§ WORK ORDER: After reading the entries below, copy word for word the lines from the first through the line containing "## The edit", and stop there.

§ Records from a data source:
☆ ☆ ☆ ☆ ☆

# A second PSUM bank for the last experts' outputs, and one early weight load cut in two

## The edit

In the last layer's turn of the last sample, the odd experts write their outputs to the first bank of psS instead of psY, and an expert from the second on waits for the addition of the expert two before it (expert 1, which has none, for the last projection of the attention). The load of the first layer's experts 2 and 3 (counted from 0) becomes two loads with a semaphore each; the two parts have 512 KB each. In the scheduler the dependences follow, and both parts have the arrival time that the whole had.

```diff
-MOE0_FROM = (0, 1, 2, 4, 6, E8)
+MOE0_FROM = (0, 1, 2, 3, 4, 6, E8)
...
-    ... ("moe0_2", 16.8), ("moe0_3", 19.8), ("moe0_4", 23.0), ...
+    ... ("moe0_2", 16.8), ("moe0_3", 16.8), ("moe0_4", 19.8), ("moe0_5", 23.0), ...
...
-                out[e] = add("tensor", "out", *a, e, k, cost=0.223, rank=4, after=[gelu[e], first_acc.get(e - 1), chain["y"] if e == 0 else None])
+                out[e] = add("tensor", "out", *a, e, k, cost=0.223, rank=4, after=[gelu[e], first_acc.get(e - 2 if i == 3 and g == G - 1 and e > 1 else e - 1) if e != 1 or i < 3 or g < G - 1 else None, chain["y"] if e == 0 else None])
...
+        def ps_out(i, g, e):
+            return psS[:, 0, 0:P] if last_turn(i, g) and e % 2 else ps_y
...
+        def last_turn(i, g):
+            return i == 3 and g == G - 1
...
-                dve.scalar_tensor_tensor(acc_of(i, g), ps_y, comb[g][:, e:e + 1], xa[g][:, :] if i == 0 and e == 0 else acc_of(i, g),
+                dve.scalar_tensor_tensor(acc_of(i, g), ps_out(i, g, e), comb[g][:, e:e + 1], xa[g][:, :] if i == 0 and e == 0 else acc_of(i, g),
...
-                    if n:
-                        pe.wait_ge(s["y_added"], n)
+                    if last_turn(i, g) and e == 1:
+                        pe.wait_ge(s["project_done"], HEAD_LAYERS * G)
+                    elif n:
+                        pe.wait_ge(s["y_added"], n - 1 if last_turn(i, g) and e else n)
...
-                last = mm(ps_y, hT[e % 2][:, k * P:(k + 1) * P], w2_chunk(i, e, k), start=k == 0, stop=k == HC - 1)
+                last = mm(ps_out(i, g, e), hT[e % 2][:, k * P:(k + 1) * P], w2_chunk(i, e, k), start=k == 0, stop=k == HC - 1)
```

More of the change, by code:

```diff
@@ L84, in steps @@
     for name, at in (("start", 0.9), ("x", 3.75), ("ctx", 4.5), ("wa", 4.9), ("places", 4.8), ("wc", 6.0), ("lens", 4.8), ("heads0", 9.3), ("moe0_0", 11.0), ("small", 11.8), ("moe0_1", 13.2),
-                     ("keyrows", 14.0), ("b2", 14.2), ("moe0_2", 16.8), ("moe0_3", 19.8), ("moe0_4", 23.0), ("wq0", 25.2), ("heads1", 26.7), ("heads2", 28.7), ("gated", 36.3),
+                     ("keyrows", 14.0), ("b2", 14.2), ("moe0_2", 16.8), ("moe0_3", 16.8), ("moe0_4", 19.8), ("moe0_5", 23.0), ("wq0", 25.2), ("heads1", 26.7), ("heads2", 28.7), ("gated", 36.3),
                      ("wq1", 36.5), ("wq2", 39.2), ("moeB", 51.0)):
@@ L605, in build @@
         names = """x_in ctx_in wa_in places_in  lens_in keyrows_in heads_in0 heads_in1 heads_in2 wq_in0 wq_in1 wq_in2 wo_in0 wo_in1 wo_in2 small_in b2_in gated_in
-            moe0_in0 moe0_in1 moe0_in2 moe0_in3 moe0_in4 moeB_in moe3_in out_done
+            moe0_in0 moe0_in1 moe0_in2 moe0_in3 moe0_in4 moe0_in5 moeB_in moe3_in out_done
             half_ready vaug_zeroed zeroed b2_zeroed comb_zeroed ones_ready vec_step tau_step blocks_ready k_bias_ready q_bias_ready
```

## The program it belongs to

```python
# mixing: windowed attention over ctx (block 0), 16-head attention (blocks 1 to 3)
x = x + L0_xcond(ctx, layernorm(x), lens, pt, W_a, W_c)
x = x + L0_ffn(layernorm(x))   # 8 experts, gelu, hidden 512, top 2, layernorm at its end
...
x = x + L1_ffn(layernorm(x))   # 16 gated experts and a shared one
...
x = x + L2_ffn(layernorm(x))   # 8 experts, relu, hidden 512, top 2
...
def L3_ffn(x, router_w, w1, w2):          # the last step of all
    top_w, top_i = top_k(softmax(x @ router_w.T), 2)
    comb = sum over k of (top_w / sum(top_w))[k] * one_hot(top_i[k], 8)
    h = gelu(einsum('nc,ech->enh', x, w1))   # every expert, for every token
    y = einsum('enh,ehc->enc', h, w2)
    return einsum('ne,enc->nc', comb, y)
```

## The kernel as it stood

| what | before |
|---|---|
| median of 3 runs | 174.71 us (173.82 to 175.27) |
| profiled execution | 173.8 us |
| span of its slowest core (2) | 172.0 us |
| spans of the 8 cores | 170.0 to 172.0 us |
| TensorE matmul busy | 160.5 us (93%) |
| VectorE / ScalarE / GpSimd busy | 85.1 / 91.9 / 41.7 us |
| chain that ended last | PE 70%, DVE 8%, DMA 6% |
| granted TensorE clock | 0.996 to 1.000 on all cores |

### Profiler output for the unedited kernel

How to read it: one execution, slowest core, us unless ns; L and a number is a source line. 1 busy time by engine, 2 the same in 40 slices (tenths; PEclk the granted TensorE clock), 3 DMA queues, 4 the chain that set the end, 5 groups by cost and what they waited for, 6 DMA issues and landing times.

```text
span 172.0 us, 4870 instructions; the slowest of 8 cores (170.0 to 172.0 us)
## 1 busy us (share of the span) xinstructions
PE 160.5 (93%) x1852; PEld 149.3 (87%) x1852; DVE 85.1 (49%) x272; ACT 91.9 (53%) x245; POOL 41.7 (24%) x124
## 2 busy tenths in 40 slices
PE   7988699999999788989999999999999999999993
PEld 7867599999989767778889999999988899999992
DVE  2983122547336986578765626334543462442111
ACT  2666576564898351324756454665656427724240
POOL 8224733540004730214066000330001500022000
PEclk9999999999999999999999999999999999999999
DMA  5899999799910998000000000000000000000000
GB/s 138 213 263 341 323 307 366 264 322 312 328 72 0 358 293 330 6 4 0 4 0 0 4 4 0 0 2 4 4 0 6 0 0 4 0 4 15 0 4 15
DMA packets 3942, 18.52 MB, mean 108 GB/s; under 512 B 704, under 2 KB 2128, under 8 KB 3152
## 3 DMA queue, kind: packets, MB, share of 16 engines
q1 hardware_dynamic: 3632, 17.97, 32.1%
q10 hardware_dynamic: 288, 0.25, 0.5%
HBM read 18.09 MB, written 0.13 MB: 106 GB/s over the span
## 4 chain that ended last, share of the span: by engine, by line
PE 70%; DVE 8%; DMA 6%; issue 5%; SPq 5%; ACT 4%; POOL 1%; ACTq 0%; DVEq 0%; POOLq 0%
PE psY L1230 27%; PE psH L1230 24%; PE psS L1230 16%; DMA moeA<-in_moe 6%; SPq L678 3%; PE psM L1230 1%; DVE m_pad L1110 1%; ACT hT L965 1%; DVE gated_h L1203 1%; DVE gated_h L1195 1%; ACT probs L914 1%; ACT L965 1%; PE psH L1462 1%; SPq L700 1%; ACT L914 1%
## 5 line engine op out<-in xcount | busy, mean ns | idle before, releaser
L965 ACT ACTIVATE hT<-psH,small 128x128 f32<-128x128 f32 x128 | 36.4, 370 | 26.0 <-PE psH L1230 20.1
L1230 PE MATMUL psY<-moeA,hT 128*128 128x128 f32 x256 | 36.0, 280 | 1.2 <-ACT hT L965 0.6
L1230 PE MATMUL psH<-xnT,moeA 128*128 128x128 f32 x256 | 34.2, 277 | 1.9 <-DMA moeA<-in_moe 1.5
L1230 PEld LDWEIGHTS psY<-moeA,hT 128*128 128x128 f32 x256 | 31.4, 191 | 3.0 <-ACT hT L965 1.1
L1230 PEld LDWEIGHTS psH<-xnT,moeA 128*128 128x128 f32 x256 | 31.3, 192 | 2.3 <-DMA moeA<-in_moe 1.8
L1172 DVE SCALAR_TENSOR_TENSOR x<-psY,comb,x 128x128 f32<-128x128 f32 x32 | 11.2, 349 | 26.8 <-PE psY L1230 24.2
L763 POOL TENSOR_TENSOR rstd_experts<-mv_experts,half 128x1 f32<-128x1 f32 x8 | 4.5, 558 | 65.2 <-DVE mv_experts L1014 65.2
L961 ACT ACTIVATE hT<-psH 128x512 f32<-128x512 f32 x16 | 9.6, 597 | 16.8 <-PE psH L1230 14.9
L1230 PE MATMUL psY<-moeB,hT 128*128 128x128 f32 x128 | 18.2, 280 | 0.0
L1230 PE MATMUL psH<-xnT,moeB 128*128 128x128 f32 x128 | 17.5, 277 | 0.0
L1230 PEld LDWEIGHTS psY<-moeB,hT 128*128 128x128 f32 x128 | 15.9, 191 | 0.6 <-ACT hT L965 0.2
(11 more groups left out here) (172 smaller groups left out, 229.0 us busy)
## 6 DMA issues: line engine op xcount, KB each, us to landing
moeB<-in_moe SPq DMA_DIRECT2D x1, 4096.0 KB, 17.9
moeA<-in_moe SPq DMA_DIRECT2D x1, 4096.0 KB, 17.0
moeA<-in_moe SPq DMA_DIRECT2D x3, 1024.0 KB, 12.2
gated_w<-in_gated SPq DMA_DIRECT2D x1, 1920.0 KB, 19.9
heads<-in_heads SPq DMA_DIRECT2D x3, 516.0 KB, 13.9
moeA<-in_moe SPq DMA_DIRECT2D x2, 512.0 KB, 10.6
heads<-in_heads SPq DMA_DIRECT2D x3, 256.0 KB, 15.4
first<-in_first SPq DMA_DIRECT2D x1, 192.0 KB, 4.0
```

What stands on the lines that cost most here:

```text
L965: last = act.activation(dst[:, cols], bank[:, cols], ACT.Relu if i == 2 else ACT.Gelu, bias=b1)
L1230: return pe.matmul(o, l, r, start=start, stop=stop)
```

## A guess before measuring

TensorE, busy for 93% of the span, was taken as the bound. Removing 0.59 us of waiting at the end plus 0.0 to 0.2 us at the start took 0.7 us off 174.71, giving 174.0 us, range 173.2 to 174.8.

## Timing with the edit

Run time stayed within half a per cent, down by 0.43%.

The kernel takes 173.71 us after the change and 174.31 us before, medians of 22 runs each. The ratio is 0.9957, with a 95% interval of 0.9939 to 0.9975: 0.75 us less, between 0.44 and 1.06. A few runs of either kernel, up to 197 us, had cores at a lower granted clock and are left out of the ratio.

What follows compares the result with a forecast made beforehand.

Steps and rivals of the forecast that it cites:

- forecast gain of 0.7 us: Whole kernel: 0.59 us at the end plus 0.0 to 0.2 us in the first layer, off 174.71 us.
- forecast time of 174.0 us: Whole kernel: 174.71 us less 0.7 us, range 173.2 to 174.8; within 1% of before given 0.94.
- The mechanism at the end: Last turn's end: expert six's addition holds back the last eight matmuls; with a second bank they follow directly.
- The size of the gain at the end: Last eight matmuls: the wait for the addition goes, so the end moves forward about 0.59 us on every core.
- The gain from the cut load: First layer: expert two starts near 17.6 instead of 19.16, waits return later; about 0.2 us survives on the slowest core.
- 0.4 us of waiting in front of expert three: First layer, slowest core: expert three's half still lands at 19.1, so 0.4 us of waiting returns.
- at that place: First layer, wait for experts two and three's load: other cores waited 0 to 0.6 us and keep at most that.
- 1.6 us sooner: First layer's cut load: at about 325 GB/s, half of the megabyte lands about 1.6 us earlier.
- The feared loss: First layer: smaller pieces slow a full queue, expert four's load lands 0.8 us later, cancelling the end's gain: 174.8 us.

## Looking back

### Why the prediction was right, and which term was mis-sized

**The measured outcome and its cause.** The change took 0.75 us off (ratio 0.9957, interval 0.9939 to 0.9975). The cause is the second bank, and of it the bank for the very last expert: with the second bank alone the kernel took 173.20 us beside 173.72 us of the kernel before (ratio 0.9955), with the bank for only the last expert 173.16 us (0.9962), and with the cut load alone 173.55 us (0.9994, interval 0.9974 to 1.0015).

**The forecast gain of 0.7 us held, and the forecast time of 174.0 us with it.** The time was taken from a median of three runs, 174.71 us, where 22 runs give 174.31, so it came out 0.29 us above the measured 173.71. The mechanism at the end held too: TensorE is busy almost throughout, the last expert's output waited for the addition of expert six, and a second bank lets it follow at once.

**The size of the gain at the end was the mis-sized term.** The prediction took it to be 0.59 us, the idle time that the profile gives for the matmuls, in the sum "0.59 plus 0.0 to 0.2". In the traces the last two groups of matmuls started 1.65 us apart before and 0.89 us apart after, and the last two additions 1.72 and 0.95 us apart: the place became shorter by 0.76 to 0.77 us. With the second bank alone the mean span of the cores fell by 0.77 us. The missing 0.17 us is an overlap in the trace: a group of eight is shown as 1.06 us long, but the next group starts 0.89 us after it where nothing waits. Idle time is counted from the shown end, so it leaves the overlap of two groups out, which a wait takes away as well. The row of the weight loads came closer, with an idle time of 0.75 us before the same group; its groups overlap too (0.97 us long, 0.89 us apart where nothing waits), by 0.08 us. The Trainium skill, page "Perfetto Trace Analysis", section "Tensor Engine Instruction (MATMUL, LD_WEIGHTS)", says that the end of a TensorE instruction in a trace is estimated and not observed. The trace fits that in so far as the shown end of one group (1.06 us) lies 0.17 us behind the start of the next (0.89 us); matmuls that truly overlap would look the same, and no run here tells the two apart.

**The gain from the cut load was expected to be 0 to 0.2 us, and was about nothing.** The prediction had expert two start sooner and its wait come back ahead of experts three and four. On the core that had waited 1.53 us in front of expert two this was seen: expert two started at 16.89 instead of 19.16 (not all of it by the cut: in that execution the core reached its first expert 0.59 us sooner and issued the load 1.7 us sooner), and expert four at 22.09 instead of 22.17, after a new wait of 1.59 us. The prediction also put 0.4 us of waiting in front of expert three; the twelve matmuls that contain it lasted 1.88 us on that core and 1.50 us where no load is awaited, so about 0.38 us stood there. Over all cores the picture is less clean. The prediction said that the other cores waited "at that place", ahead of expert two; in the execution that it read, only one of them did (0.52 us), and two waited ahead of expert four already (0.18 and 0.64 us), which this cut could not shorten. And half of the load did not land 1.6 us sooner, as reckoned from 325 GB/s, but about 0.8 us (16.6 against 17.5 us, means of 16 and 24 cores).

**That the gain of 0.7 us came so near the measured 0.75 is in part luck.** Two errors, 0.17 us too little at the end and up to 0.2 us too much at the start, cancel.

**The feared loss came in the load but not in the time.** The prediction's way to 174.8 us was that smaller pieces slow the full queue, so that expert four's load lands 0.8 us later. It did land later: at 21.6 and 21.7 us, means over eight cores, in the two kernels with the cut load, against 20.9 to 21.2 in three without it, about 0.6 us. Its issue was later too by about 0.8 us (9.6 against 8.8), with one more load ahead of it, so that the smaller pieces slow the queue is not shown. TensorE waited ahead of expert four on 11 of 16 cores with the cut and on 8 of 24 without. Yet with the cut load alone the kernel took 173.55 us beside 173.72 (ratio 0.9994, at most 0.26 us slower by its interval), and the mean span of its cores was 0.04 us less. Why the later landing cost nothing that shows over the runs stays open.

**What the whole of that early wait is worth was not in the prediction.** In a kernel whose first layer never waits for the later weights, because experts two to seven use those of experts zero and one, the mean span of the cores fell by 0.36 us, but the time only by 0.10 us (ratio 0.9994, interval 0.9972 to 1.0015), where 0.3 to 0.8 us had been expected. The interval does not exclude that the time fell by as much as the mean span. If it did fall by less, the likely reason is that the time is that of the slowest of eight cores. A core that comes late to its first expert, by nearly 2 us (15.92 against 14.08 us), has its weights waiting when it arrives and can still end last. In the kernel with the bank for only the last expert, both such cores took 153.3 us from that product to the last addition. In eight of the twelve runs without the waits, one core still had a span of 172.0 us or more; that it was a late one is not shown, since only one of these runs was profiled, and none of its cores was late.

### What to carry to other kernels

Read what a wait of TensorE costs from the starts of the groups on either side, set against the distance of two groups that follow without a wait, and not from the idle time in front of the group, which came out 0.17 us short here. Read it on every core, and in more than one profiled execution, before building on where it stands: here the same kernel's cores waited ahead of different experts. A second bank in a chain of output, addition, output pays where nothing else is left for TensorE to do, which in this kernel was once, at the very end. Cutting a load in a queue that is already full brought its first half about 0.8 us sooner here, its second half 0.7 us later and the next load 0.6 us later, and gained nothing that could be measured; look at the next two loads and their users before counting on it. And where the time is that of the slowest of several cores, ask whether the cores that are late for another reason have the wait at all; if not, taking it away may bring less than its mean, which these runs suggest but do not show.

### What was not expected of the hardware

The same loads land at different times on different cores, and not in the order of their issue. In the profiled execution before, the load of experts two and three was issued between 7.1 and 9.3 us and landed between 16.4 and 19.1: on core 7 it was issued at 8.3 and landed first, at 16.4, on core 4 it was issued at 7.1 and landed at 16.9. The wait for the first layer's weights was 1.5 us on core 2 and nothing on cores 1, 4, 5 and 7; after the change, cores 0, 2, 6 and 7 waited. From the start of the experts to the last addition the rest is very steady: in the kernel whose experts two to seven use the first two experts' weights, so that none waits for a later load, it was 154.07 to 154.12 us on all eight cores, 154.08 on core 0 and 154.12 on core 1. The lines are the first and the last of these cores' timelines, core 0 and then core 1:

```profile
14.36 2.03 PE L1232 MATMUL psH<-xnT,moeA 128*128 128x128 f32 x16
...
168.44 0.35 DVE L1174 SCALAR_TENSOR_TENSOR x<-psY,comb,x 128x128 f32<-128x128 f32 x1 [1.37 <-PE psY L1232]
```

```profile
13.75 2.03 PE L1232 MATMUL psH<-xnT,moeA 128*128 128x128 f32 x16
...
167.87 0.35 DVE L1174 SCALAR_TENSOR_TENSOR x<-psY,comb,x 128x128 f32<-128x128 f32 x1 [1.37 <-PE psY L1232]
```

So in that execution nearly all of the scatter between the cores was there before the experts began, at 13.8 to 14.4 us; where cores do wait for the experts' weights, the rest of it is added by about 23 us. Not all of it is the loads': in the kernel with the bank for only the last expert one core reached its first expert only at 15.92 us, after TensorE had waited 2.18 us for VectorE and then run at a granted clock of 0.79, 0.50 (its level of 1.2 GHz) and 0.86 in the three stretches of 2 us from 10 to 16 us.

☆ ☆ ☆ ☆ ☆

§ YOUR SOLUTION:
# A second PSUM bank for the last experts' outputs, and one early weight load cut in two

## The edit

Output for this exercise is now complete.